• _WHAT YOU HAVE TO DO_:
This task calls for copying every line of the records that includes the word "woutT".

[Excerpts from a dataset]
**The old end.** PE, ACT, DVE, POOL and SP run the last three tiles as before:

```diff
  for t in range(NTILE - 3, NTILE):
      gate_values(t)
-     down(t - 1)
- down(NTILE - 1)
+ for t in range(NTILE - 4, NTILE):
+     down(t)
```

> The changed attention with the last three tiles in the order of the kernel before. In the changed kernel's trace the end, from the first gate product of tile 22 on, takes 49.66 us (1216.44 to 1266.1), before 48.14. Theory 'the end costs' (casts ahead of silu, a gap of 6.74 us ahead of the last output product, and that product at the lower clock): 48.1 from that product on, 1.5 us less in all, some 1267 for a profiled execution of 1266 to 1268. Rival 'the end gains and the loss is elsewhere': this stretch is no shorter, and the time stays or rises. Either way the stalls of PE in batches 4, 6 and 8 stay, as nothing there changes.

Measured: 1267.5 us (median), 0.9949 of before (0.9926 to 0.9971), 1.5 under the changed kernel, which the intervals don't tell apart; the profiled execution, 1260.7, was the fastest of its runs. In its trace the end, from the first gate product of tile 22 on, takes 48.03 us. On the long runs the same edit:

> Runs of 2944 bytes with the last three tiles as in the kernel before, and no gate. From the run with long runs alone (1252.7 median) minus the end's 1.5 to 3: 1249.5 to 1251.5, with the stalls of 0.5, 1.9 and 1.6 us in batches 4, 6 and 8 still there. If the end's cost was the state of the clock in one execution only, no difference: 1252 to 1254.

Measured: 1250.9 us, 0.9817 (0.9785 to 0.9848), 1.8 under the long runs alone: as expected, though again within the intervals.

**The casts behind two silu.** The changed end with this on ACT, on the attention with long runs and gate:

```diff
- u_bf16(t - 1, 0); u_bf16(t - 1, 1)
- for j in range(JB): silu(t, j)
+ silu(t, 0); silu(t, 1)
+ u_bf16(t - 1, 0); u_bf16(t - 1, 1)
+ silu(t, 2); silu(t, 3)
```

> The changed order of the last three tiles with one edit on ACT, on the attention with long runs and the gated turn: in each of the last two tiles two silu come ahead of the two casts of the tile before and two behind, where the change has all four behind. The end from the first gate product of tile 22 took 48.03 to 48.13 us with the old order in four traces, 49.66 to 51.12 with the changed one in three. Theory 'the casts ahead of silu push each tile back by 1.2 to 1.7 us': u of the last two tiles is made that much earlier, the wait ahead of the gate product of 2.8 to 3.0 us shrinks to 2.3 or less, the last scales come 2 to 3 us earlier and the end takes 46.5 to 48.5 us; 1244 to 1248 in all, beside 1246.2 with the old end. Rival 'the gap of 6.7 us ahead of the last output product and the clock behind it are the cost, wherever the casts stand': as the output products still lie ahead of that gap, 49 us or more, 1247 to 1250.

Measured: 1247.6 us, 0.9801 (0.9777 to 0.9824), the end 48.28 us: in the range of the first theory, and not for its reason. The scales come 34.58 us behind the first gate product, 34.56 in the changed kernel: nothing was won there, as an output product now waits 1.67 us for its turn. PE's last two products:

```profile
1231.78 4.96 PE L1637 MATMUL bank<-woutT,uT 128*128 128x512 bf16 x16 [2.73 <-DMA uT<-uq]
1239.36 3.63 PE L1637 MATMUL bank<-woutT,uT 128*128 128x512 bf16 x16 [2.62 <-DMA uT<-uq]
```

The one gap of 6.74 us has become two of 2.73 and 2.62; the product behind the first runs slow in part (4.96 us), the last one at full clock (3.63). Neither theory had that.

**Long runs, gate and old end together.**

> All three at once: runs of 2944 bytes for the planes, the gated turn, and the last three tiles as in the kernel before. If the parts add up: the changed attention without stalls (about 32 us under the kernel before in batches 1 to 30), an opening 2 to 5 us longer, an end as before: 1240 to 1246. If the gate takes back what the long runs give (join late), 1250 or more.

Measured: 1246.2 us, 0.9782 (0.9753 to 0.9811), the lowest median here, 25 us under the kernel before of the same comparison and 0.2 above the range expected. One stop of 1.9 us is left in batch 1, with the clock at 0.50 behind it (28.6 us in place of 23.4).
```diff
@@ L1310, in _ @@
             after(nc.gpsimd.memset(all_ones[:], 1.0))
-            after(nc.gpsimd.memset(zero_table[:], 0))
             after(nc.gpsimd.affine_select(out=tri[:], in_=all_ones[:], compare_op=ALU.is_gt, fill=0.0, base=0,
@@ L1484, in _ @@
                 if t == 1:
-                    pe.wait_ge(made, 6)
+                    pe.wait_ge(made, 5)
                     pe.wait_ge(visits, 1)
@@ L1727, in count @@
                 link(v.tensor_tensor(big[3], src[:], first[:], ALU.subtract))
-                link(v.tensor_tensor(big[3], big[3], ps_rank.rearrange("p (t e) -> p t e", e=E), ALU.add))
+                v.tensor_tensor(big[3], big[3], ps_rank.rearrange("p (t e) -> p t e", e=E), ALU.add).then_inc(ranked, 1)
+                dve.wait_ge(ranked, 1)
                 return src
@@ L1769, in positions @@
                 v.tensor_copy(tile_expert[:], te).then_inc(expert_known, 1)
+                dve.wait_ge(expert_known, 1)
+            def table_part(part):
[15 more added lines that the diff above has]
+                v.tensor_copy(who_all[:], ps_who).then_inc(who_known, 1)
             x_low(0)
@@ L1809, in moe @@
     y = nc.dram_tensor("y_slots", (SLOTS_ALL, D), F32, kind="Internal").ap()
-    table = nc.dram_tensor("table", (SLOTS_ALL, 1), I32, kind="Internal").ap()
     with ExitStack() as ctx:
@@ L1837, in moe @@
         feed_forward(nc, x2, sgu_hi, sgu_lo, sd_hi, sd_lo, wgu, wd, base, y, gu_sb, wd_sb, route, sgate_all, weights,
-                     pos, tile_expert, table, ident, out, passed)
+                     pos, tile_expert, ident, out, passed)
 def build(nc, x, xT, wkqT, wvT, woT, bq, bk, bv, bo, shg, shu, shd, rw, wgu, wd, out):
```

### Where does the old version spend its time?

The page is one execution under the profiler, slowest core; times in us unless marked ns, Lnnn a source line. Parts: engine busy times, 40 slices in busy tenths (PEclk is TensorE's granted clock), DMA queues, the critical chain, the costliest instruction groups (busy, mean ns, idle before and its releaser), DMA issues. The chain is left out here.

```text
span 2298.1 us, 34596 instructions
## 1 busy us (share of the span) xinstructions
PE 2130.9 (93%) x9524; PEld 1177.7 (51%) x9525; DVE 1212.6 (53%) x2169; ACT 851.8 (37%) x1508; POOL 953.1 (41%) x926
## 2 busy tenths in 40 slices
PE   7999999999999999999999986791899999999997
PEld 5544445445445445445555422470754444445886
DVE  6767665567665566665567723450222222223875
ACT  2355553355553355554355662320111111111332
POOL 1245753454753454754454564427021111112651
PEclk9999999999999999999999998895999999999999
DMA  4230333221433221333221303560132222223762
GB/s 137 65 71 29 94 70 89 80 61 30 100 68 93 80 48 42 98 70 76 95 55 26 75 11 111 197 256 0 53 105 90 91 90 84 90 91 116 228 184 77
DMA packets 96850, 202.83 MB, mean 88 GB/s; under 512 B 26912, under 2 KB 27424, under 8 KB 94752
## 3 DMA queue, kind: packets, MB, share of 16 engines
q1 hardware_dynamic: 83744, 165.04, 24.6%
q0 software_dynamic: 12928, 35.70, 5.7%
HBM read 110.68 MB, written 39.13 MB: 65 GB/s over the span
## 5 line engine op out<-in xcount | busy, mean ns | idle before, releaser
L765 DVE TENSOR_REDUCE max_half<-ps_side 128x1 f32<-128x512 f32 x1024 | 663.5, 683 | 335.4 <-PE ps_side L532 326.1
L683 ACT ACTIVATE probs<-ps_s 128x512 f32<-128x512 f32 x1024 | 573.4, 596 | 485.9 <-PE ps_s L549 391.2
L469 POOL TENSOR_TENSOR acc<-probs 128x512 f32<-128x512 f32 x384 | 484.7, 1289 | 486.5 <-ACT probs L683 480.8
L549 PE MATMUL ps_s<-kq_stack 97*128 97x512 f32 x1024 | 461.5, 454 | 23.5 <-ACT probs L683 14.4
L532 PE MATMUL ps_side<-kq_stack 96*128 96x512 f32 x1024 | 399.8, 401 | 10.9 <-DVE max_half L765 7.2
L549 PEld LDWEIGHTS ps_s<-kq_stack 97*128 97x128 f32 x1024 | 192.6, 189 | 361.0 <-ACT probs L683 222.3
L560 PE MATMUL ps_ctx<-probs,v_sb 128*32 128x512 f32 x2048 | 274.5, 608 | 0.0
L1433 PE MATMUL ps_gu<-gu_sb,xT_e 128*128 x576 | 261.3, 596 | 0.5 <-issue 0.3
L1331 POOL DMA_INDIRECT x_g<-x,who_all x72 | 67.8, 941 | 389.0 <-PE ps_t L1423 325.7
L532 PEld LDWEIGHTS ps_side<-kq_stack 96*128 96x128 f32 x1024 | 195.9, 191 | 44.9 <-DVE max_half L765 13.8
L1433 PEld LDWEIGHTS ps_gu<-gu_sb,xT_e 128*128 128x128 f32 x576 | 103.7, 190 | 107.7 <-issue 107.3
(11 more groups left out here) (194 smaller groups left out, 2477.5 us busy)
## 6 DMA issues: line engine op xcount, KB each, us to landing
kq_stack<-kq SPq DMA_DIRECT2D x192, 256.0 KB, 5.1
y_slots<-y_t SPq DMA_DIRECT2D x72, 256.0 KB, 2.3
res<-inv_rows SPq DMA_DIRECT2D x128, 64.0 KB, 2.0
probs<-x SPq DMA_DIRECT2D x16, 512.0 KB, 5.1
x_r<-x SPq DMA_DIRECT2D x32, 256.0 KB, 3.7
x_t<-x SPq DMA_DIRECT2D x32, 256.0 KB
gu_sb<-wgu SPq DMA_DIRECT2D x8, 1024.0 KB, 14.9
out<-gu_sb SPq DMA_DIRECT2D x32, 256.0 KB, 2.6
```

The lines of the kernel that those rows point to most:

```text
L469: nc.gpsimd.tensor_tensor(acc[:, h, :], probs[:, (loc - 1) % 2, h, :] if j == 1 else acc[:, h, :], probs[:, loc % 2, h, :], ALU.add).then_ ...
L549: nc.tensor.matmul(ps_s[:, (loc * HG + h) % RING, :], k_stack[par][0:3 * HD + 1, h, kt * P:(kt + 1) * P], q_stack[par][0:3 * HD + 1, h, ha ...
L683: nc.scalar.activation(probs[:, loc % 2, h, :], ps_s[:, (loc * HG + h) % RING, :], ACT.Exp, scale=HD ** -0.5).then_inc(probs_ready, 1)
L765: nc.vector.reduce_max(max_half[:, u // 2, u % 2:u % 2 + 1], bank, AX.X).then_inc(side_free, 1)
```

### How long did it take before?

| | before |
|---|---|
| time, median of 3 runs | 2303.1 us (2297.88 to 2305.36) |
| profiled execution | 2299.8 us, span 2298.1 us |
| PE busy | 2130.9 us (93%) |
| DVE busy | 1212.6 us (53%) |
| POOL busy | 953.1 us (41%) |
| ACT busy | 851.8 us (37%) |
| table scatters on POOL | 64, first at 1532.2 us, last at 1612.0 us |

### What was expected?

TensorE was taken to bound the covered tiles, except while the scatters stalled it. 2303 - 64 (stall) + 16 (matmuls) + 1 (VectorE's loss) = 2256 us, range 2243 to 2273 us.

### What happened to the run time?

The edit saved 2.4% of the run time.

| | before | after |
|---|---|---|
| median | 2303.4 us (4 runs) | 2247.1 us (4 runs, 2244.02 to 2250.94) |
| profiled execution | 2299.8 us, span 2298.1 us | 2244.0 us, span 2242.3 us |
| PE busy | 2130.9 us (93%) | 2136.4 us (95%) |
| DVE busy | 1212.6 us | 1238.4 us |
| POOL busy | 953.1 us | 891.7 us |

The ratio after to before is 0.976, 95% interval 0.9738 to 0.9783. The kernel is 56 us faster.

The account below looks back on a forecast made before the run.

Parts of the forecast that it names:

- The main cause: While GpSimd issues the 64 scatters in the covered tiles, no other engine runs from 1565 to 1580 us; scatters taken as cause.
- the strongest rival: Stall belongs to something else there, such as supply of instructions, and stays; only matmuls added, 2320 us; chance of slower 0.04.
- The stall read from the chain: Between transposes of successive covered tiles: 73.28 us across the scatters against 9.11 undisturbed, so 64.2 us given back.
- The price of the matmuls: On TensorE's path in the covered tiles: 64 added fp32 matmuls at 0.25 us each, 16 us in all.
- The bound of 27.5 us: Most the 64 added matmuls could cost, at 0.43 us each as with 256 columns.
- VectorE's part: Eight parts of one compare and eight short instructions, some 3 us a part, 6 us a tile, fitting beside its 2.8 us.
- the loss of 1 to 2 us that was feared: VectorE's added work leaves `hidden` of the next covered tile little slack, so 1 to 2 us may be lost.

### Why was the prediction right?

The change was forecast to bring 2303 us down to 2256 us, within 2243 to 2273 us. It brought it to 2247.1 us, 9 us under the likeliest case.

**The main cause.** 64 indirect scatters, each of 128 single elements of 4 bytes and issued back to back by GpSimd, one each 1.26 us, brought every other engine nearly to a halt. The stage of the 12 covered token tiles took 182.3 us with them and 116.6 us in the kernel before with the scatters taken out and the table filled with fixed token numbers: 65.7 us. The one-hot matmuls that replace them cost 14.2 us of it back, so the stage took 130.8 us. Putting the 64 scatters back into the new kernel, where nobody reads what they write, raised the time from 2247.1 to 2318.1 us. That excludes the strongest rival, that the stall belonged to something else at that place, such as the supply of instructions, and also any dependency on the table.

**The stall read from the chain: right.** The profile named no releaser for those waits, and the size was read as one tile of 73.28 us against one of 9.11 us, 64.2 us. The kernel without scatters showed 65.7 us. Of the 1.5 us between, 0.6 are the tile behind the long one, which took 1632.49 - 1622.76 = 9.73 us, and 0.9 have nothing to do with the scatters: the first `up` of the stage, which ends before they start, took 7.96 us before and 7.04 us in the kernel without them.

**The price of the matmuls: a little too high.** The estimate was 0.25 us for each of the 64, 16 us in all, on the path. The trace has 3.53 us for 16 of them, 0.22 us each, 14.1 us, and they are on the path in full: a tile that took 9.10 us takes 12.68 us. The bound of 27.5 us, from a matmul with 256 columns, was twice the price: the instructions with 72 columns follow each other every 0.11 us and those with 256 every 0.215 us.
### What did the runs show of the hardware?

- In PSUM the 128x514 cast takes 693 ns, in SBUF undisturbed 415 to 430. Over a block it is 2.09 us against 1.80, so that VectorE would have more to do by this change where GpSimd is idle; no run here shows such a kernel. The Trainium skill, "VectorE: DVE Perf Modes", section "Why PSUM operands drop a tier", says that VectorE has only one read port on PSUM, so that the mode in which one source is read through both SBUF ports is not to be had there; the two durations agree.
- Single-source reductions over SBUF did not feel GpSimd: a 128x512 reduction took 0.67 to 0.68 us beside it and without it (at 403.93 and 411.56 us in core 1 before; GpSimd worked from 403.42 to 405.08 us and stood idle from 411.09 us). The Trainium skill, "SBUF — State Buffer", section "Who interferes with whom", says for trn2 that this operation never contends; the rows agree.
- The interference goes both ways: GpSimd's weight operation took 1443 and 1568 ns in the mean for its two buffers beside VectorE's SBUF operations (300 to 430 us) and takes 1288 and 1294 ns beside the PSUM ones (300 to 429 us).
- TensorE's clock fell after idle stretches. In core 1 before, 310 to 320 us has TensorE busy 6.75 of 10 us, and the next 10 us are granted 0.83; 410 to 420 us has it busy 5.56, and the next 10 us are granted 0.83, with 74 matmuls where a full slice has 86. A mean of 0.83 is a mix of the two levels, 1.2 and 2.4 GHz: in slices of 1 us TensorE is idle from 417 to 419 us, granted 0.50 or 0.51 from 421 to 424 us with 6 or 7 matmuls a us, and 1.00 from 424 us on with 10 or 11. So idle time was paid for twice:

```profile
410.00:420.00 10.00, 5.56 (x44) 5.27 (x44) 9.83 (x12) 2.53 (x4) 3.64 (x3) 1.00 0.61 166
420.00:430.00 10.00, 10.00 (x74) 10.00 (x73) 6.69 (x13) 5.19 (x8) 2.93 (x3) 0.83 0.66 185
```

• _WRITTEN RESPONSE_:
1231.78 4.96 PE L1637 MATMUL bank<-woutT,uT 128*128 128x512 bf16 x16 [2.73 <-DMA uT<-uq]
1239.36 3.63 PE L1637 MATMUL bank<-woutT,uT 128*128 128x512 bf16 x16 [2.62 <-DMA uT<-uq]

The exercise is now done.